As mentioned above, vaccines provided by many embodiments of the present disclosure include inactivated influenza viruses including the H5 hemagglutinin as well as one of the N6 neuraminidase and the N7 neuraminidase. The use of the one of the N6 neuraminidase and the N7 neuraminidase facilitates differentiation between vaccinated living organisms (e.g., vaccinated chickens) and non-vaccinated living organisms (e.g., non-vaccinated chickens) that have been infected by an influenza virus carrying the H5 hemagglutinin but a different neuraminidase subtype from the N6 or N7 neuraminidase (e.g., Nl neuraminidase).

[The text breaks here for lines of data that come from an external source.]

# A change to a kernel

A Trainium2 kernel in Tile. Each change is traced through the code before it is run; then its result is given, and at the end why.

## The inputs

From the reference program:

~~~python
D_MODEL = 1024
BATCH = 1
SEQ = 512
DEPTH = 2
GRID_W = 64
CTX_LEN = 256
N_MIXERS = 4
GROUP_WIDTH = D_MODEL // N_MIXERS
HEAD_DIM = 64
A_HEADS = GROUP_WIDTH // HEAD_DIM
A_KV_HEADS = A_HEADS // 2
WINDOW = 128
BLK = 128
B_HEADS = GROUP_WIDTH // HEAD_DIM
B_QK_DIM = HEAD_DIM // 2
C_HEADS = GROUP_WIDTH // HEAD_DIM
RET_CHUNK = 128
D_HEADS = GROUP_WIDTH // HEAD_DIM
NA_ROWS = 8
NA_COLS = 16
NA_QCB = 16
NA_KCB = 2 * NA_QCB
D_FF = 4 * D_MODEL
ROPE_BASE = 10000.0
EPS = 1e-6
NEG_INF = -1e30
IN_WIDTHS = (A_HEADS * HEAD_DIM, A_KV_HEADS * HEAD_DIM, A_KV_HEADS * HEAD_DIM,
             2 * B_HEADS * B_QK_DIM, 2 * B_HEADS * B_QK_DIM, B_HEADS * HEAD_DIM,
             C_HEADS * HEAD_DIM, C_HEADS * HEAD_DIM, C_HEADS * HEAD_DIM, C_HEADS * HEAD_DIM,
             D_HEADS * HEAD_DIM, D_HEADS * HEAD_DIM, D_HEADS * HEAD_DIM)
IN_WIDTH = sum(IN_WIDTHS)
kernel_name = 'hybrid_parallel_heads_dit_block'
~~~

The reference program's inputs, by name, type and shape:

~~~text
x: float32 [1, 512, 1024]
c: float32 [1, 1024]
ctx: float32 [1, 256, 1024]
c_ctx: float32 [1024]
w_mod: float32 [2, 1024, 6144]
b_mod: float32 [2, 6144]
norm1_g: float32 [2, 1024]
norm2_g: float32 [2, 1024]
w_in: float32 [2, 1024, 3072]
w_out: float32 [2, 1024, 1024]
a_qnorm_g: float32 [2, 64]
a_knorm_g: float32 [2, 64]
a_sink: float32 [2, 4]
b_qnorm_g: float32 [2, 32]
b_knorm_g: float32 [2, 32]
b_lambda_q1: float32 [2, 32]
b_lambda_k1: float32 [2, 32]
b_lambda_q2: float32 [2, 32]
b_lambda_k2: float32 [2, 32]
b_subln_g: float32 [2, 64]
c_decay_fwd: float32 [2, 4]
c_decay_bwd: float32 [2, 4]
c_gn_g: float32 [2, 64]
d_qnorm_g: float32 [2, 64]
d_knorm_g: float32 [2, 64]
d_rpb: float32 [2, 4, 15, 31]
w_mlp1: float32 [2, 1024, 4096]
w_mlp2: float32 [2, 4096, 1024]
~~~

Although embodiments and particular examples of the present disclosure have been described above, a person of ordinary skill in the art will understand that various modifications, alterations, and variations may be made to the vaccines, vaccine compositions, vaccine formulations, as well as methods of manufacture thereof without departing from the scope and spirit of the present disclosure. In addition, while advantages associated with particular vaccines, and methods of manufacture thereof, have been described in the disclosure, other embodiments may also exhibit such advantages, and not all embodiments need necessarily exhibit such advantages to fall within the scope of the disclosure.